Peter Klein, a wood biologist from Hamburg, Germany, was brought in to test the
oak panel. He discovered that it had come from the same tree as Rembrandt’s “SelfPortrait With a Hat” (1633), which is in the Louvre, as well as “Portrait of Willem
Burggraaff,” also for 1633, in the Staatliche Kunstsammlungen in Dresden, Germany,
which has been attributed to the artist's workshop, and a landscape in the Wallace
Collection in London that is thought to be from 1640 and was painted by a student of
Rembrandt.
By examining the work carefully, Mr. van der Wetering said he and Mr. Bijl could
see seams where wood panel had been added to the original painting. The dark
background had been painted over so old and new would look as one.

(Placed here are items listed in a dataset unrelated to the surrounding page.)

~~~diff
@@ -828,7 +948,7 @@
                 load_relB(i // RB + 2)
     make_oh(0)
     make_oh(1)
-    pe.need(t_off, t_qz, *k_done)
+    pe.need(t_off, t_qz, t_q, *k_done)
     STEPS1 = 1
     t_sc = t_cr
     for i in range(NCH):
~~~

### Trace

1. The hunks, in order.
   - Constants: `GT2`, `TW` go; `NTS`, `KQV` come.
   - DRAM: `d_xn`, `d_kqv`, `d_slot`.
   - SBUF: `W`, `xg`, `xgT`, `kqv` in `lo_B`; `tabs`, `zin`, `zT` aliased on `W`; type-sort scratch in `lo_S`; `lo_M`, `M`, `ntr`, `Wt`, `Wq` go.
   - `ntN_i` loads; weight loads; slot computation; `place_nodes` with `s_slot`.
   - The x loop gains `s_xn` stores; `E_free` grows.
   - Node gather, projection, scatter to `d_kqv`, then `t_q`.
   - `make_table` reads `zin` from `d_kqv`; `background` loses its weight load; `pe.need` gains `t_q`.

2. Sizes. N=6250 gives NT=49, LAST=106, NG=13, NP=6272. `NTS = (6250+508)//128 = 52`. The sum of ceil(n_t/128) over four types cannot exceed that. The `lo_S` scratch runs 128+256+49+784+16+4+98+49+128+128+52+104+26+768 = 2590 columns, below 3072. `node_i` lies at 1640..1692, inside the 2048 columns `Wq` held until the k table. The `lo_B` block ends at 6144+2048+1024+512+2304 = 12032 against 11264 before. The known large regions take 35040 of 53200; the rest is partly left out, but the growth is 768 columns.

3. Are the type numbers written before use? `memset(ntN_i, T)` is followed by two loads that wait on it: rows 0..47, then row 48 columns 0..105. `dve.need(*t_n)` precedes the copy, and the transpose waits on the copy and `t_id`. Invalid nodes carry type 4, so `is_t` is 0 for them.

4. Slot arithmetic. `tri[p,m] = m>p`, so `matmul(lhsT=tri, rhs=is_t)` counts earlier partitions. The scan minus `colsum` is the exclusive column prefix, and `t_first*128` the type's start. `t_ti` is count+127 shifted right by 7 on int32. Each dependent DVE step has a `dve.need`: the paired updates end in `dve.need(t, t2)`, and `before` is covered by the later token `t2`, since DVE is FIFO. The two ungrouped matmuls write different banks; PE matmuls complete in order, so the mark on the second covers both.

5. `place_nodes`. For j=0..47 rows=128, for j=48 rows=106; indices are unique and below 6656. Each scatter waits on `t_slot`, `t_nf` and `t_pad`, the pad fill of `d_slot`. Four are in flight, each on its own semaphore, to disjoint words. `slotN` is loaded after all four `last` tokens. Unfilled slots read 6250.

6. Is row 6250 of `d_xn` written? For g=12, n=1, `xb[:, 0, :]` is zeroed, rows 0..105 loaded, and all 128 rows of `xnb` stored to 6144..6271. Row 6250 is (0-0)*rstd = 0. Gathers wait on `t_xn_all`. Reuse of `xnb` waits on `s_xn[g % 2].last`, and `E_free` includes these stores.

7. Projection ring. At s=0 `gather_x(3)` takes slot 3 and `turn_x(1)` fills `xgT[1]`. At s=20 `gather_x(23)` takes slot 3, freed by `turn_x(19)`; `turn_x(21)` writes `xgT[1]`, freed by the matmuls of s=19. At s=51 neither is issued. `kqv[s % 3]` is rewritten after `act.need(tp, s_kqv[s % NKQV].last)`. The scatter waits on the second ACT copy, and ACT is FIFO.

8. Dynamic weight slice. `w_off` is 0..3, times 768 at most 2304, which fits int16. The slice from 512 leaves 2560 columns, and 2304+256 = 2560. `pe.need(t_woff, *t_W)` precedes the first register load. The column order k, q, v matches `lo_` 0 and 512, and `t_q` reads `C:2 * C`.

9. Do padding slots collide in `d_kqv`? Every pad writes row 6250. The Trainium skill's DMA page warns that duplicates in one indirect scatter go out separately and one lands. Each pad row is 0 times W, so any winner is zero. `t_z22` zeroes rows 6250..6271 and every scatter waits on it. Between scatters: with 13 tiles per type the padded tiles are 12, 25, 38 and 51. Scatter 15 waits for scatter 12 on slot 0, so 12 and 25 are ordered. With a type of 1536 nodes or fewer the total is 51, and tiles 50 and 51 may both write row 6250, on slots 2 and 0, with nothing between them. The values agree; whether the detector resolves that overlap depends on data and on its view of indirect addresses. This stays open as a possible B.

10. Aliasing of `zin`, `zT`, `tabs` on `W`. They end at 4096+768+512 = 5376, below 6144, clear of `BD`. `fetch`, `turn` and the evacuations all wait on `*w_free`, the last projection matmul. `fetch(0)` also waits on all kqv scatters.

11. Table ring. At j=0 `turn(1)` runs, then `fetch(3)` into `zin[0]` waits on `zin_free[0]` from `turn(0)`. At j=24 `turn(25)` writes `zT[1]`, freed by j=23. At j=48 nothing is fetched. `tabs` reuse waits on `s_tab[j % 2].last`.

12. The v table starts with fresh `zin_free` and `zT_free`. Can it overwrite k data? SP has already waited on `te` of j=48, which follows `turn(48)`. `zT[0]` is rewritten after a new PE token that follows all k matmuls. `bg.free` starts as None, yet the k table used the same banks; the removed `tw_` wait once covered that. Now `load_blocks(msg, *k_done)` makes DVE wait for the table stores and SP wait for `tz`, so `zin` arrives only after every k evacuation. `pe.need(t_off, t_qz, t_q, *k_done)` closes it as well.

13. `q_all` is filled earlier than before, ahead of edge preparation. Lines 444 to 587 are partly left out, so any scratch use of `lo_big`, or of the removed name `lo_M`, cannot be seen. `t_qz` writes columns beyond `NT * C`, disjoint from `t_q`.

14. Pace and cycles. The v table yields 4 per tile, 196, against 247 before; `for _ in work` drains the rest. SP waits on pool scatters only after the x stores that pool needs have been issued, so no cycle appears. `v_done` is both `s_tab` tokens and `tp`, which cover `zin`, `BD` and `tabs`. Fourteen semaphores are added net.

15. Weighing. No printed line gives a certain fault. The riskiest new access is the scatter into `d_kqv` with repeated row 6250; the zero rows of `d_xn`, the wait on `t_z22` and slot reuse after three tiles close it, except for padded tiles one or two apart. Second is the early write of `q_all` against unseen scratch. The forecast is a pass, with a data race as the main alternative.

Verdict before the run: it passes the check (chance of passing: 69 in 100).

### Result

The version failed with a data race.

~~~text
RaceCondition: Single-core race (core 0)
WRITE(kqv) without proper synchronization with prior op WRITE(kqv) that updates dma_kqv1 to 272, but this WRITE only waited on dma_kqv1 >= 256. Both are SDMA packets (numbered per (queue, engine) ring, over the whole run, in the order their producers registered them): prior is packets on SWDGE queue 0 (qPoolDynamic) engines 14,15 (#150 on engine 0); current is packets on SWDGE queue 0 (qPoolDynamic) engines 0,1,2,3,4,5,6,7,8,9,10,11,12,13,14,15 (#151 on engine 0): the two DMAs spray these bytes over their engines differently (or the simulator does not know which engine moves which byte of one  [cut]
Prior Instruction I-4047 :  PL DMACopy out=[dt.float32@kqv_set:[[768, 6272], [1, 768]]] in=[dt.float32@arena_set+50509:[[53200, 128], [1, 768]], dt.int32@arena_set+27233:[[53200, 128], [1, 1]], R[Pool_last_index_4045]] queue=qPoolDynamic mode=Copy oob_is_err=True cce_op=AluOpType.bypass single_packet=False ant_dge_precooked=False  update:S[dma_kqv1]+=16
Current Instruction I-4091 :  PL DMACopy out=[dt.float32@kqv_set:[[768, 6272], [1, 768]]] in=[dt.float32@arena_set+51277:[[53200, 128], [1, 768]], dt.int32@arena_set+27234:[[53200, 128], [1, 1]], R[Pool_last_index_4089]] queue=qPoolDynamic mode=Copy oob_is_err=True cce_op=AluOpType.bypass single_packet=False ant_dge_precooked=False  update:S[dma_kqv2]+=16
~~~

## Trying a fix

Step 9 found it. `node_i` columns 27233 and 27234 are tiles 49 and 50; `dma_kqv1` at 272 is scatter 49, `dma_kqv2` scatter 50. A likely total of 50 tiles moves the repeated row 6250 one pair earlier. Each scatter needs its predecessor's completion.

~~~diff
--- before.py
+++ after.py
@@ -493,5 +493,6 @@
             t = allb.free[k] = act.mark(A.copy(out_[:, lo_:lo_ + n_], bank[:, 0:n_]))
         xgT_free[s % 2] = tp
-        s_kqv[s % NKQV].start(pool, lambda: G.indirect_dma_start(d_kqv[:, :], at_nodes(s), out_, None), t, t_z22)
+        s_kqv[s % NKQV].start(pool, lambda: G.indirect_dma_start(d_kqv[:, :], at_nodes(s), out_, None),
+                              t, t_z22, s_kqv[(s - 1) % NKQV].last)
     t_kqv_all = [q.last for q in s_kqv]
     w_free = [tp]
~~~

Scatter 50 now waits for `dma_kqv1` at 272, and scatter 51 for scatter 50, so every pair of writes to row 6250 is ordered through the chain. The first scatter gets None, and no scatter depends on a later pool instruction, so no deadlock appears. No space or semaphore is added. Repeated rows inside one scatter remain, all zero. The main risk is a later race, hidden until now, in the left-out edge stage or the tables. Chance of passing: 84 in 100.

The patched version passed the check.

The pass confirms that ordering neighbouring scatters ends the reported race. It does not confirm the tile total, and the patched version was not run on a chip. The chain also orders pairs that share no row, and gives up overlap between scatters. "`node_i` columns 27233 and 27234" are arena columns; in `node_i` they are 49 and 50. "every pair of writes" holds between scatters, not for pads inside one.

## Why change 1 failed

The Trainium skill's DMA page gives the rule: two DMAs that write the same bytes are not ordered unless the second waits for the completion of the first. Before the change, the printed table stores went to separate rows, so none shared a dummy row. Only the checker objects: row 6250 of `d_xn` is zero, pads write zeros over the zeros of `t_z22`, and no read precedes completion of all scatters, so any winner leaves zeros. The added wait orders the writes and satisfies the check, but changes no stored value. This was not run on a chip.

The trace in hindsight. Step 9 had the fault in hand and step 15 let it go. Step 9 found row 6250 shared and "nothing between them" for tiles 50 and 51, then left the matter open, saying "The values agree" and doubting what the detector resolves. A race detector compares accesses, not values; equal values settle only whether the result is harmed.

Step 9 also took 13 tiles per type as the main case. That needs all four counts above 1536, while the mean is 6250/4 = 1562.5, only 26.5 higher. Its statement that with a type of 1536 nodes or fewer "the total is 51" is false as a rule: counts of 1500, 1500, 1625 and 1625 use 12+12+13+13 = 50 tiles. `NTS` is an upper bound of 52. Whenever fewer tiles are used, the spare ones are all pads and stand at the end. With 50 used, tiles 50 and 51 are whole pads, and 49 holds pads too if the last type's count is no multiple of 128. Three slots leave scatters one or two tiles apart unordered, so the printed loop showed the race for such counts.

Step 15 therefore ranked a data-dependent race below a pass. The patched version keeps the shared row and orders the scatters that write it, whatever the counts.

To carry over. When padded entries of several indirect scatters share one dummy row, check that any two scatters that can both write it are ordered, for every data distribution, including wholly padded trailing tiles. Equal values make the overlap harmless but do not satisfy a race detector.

X-rays and pigment tests confirmed their suspicions that in an attempt to make it
more salable, someone had transformed the painting into a formal portrait, changing its
shape from arched to rectangular and adding a fur collar to make the sitter look more like
a lady.
In addition to removing decades of varnish and over-painting, Mr. Bijl also used a
Japanese saw (because it is both thin and delicate) to remove the portions of panel that
had been added, bringing the portrait back to its original shape.
X-rays showed many layers to the painting. Around the woman’s neck was the fur
collar, but under it there was a black layer of paint, and under that what Rembrandt had
originally intended: a whitish collar. That explained the reflections, since light could well
reflect off a white collar, but not off dark, fur.
“Thinking is the longest part,” Mr. Bijl said. “We had to be sure of each step we
took.” After two years of debate, he removed the fur, which revealed the yellowish-white
collar. The collar, unlike the whiter bonnet, has a yellowish cast because, a textile expert
confirmed, that “poorer people used a kind of starch for their collars that had a tendency
to turn yellow, but they used a better type of starch for their caps,” Mr. van der Wetering
said. “And Rembrandt was very aware of the difference of these tones.”
The bonnet’s point is folded back in such a way that the ear and the metal structure
supporting the bonnet are partially visible. “In our eyes, even though the cap is unusual in
the oeuvre of Rembrandt, it could only be by Rembrandt,” Mr. Bijl said.
Only after the fur collar was removed, he said, could he see the reflections of light
on the jaw, the cheek and the chin. Another Rembrandt touch: a small spot on the
woman’s cheek. In a number of self-portraits the artist added a blemish to his own skin.
Both men were so intrigued by Rembrandt's lighting that they tried to create a room
with it. Mr. Bijl then asked his wife to pose to try to determine Rembrandt's complex
rendering of reflections and shadows.
In the end Mr. van der Wetering concluded that the sitter was one of Rembrandt’s
household servants and that the painting is an oil study he did to experiment with the
issue of light.
“Rembrandt was called the painter of light, and rightly so,” Mr. van der Wetering
said. “He sometimes used himself as a model to solve particular pictorial problems in
front of the mirror. In this case, the problem of the figure lit obliquely from behind was a
problem that, in one form or another, occupied him throughout his life.”